* **Task item**
Print every record word for word.

* **Available records**

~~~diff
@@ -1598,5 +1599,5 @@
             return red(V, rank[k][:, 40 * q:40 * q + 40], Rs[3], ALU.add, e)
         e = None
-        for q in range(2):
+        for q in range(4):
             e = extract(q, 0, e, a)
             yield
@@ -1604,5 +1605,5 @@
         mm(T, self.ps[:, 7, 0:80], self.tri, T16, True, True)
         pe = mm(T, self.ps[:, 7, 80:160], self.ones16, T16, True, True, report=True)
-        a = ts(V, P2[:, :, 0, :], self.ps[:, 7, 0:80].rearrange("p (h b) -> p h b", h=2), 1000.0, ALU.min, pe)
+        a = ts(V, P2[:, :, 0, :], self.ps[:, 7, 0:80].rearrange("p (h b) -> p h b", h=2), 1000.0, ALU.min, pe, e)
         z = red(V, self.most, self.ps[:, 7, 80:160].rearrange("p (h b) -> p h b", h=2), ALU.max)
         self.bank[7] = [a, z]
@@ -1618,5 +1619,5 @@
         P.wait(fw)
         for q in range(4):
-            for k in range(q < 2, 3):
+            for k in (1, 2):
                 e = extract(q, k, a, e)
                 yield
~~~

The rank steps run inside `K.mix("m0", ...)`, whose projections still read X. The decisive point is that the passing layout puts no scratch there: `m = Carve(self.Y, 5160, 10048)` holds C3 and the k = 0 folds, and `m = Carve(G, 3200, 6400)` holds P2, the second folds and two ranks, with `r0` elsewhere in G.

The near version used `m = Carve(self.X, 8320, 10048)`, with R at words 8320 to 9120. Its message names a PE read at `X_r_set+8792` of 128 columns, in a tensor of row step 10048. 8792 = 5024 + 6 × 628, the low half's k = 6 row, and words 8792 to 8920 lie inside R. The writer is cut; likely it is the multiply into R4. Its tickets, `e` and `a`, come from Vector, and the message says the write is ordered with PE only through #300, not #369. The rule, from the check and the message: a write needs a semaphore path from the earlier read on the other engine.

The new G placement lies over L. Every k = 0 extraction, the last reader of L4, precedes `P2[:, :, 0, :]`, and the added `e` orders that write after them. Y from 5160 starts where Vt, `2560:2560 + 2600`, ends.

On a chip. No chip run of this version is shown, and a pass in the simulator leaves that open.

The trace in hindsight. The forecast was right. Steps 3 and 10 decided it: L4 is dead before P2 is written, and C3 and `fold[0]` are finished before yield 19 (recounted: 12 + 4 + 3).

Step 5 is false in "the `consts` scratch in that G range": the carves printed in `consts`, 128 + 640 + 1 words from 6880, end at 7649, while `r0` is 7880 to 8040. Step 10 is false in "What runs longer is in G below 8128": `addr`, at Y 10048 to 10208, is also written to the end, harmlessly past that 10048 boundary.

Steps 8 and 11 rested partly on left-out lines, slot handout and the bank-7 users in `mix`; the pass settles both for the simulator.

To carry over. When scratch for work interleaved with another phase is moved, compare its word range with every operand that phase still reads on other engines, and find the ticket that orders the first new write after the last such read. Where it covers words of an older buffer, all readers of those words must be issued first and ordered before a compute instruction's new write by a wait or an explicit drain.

* **Task solution**
~~~diff
@@ -1598,5 +1599,5 @@
             return red(V, rank[k][:, 40 * q:40 * q + 40], Rs[3], ALU.add, e)
         e = None
-        for q in range(2):
+        for q in range(4):
             e = extract(q, 0, e, a)
             yield
@@ -1604,5 +1605,5 @@
         mm(T, self.ps[:, 7, 0:80], self.tri, T16, True, True)
         pe = mm(T, self.ps[:, 7, 80:160], self.ones16, T16, True, True, report=True)
-        a = ts(V, P2[:, :, 0, :], self.ps[:, 7, 0:80].rearrange("p (h b) -> p h b", h=2), 1000.0, ALU.min, pe)
+        a = ts(V, P2[:, :, 0, :], self.ps[:, 7, 0:80].rearrange("p (h b) -> p h b", h=2), 1000.0, ALU.min, pe, e)
         z = red(V, self.most, self.ps[:, 7, 80:160].rearrange("p (h b) -> p h b", h=2), ALU.max)
         self.bank[7] = [a, z]
@@ -1618,5 +1619,5 @@
         P.wait(fw)
         for q in range(4):
-            for k in range(q < 2, 3):
+            for k in (1, 2):
                 e = extract(q, k, a, e)
                 yield
~~~

The rank steps run inside `K.mix("m0", ...)`, whose projections still read X. The decisive point is that the passing layout puts no scratch there: `m = Carve(self.Y, 5160, 10048)` holds C3 and the k = 0 folds, and `m = Carve(G, 3200, 6400)` holds P2, the second folds and two ranks, with `r0` elsewhere in G.

The near version used `m = Carve(self.X, 8320, 10048)`, with R at words 8320 to 9120. Its message names a PE read at `X_r_set+8792` of 128 columns, in a tensor of row step 10048. 8792 = 5024 + 6 × 628, the low half's k = 6 row, and words 8792 to 8920 lie inside R. The writer is cut; likely it is the multiply into R4. Its tickets, `e` and `a`, come from Vector, and the message says the write is ordered with PE only through #300, not #369. The rule, from the check and the message: a write needs a semaphore path from the earlier read on the other engine.

The new G placement lies over L. Every k = 0 extraction, the last reader of L4, precedes `P2[:, :, 0, :]`, and the added `e` orders that write after them. Y from 5160 starts where Vt, `2560:2560 + 2600`, ends.

On a chip. No chip run of this version is shown, and a pass in the simulator leaves that open.

The trace in hindsight. The forecast was right. Steps 3 and 10 decided it: L4 is dead before P2 is written, and C3 and `fold[0]` are finished before yield 19 (recounted: 12 + 4 + 3).

Step 5 is false in "the `consts` scratch in that G range": the carves printed in `consts`, 128 + 640 + 1 words from 6880, end at 7649, while `r0` is 7880 to 8040. Step 10 is false in "What runs longer is in G below 8128": `addr`, at Y 10048 to 10208, is also written to the end, harmlessly past that 10048 boundary.

Steps 8 and 11 rested partly on left-out lines, slot handout and the bank-7 users in `mix`; the pass settles both for the simulator.

To carry over. When scratch for work interleaved with another phase is moved, compare its word range with every operand that phase still reads on other engines, and find the ticket that orders the first new write after the last such read. Where it covers words of an older buffer, all readers of those words must be issued first and ordered before a compute instruction's new write by a wait or an explicit drain.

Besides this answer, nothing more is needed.